> [Assigned task]: Line filter on the word "number": copy each matching line from the entries.
——
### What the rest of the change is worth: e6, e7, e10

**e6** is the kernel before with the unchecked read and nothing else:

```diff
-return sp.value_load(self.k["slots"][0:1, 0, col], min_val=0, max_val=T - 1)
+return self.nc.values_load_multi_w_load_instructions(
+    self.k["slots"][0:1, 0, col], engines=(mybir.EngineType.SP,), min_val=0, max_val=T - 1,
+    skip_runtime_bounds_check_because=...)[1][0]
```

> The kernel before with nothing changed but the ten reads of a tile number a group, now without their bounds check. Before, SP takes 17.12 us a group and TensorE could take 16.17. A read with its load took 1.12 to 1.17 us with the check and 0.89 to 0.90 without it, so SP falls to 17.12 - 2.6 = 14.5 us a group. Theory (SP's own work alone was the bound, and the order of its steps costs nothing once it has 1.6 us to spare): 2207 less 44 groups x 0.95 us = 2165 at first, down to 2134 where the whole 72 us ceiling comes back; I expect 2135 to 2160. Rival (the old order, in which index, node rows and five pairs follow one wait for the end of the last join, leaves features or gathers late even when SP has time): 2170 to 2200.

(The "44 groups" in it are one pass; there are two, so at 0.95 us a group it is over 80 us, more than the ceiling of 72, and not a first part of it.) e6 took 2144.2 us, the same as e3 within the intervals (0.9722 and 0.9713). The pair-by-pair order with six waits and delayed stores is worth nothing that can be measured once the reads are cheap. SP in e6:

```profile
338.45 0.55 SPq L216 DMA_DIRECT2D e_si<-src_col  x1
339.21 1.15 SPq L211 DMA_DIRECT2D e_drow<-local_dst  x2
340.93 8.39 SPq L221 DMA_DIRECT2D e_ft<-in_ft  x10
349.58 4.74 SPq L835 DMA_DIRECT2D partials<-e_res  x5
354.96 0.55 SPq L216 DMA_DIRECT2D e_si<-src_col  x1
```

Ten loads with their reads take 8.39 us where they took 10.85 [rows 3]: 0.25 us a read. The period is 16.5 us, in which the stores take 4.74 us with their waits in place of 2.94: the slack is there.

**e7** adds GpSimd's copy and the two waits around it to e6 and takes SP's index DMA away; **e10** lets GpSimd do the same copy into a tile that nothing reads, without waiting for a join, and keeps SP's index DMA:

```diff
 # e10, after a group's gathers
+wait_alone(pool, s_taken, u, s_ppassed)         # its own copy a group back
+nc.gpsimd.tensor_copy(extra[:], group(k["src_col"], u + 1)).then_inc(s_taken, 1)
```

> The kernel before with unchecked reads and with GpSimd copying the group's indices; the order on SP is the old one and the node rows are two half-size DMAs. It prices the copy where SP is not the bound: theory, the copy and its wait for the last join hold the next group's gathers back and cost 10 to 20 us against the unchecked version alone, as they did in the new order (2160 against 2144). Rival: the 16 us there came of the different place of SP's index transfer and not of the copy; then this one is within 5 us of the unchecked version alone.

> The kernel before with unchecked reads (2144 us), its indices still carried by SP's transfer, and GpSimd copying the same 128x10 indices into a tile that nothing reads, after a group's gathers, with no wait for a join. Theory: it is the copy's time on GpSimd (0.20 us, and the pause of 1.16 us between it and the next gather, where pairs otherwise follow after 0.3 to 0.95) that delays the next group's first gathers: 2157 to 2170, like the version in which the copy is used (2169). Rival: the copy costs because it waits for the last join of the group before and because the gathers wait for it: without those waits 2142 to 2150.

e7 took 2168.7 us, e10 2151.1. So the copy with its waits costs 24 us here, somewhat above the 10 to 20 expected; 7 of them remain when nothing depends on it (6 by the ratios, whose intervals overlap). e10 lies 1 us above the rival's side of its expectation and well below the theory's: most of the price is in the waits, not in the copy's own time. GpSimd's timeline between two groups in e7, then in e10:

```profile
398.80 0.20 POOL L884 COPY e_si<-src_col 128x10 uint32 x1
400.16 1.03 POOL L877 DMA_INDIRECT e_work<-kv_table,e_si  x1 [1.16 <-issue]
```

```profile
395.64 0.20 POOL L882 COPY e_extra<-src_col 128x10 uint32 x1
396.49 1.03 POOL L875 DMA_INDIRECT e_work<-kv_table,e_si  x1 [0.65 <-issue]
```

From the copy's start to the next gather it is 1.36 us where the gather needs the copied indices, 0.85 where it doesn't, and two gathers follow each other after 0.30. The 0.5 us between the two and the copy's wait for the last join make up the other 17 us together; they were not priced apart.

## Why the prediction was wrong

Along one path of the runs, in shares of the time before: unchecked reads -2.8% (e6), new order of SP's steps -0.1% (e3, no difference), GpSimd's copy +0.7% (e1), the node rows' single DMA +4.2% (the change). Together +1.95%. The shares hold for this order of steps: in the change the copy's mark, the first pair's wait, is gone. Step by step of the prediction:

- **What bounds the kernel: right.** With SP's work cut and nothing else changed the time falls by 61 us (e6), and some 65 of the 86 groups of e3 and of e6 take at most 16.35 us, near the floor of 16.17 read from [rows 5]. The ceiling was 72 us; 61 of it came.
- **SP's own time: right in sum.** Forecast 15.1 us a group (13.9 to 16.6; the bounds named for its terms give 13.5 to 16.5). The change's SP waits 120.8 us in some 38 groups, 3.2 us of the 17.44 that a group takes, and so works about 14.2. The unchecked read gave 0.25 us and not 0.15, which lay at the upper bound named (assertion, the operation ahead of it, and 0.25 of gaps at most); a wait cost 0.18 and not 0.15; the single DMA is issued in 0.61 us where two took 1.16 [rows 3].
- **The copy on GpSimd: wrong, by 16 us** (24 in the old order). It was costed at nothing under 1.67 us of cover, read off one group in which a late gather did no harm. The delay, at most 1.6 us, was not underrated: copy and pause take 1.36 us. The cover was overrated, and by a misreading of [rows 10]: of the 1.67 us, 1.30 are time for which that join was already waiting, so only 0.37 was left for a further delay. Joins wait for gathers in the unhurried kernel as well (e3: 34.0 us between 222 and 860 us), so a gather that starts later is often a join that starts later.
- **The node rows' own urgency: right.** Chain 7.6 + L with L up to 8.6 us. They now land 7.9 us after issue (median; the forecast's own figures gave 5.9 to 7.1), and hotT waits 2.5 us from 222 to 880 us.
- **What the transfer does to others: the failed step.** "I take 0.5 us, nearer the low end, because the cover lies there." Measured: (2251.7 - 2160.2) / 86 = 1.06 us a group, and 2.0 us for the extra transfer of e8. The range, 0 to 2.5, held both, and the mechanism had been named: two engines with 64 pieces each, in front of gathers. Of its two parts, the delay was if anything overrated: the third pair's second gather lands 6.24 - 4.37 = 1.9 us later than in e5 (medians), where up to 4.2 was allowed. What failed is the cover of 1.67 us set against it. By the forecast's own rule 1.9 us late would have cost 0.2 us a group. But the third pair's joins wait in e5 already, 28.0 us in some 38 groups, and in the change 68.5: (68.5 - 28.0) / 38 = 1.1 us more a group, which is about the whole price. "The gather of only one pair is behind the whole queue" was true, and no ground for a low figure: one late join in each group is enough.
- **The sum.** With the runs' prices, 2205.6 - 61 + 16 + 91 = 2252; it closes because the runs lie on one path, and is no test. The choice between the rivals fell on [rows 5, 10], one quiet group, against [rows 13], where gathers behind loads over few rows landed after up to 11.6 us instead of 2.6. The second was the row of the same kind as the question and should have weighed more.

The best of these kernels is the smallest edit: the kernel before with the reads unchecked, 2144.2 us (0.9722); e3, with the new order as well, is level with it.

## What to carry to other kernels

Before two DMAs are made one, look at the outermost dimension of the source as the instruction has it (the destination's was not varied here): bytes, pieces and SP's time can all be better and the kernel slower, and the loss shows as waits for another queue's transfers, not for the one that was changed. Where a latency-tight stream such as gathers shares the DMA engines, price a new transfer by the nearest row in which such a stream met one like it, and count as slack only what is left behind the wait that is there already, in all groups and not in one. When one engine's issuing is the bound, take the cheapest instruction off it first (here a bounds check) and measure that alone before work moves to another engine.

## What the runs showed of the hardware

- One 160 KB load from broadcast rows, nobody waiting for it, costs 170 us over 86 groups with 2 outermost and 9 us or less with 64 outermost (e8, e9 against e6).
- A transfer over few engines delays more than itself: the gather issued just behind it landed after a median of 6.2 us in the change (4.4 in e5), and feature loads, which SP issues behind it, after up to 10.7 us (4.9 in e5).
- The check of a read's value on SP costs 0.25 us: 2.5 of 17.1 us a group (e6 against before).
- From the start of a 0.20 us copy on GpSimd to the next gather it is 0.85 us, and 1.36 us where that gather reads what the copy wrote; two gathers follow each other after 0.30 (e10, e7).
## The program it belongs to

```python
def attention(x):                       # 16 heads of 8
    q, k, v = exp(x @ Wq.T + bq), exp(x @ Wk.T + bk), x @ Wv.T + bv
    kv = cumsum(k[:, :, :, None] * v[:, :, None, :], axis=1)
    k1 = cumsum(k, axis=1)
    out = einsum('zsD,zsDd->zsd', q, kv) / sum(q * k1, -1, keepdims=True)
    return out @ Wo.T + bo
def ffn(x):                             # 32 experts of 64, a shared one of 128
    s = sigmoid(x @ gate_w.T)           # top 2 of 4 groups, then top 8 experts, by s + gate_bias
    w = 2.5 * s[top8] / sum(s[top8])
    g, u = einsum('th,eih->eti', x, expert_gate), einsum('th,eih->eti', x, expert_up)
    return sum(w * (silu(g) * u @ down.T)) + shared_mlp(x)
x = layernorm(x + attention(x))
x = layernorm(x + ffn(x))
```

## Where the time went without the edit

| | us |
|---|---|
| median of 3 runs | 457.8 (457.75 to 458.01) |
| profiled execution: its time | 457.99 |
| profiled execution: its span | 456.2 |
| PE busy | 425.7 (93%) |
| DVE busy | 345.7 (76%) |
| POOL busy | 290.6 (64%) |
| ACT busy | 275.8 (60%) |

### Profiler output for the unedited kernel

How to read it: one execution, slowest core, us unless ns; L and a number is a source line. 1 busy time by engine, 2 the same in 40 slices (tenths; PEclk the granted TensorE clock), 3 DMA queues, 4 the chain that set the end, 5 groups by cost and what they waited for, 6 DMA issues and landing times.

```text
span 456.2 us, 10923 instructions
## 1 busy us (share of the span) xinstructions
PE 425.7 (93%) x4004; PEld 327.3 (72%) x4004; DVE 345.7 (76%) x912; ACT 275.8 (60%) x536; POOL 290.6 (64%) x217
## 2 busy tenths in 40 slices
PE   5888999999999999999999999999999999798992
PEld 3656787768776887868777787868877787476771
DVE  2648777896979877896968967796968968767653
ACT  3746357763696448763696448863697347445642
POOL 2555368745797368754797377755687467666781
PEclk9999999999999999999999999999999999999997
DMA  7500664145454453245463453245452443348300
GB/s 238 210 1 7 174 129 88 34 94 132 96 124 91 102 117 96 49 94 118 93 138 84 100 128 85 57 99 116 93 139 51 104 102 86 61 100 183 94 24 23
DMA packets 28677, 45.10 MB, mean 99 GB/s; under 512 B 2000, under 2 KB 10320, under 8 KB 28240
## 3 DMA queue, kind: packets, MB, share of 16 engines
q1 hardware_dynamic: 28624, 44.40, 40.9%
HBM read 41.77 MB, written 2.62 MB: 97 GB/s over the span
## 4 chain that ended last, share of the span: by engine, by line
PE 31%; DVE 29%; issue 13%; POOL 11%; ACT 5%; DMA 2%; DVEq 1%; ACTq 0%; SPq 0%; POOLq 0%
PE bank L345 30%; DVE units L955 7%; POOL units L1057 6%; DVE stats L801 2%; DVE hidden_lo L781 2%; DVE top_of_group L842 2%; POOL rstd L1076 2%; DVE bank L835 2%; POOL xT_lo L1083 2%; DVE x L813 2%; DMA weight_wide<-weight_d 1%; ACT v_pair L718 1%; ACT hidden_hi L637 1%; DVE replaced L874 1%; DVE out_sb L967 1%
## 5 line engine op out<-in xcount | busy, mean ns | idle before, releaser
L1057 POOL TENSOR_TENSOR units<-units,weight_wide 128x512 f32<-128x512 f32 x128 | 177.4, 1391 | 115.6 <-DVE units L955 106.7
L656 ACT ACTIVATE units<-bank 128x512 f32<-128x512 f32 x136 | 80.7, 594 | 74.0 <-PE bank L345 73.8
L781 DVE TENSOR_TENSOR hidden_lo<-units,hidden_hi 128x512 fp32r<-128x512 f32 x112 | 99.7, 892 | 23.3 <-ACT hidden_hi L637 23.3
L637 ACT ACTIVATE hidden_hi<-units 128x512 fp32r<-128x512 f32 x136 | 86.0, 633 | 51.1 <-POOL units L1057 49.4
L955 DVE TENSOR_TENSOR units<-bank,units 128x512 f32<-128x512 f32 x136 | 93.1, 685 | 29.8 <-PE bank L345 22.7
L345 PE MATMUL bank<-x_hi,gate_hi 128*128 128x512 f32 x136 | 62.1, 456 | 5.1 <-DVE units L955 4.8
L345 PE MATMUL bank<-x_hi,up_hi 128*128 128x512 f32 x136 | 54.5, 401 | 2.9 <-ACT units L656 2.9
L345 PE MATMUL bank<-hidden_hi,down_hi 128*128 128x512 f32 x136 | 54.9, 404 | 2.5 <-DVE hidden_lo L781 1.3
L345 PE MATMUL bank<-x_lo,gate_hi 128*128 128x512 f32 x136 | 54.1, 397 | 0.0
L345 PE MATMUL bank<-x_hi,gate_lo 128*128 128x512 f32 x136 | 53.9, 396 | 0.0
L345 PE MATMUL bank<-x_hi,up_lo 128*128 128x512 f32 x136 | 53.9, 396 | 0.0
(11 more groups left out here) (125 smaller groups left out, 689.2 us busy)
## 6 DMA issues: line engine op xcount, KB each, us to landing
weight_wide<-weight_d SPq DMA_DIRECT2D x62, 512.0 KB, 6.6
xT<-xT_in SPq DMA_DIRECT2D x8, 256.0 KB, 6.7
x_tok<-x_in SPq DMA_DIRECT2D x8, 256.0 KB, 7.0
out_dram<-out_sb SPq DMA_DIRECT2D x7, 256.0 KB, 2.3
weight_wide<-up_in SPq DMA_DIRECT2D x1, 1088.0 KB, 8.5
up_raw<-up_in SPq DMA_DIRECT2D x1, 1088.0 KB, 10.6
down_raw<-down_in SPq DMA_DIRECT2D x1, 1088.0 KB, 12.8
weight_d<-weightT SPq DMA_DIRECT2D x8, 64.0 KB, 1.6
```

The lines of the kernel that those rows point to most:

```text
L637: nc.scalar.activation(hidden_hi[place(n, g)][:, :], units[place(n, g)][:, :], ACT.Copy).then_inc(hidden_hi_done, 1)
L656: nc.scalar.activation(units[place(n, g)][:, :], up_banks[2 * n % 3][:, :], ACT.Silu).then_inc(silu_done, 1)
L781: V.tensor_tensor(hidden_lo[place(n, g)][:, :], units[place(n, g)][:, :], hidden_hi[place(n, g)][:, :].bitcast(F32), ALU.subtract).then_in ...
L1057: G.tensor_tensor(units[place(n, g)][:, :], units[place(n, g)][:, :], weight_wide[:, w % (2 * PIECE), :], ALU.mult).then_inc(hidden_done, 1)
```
——
> [Reply]:
> The kernel before with nothing changed but the ten reads of a tile number a group, now without their bounds check. Before, SP takes 17.12 us a group and TensorE could take 16.17. A read with its load took 1.12 to 1.17 us with the check and 0.89 to 0.90 without it, so SP falls to 17.12 - 2.6 = 14.5 us a group. Theory (SP's own work alone was the bound, and the order of its steps costs nothing once it has 1.6 us to spare): 2207 less 44 groups x 0.95 us = 2165 at first, down to 2134 where the whole 72 us ceiling comes back; I expect 2135 to 2160. Rival (the old order, in which index, node rows and five pairs follow one wait for the end of the last join, leaves features or gathers late even when SP has time): 2170 to 2200.
How to read it: one execution, slowest core, us unless ns; L and a number is a source line. 1 busy time by engine, 2 the same in 40 slices (tenths; PEclk the granted TensorE clock), 3 DMA queues, 4 the chain that set the end, 5 groups by cost and what they waited for, 6 DMA issues and landing times.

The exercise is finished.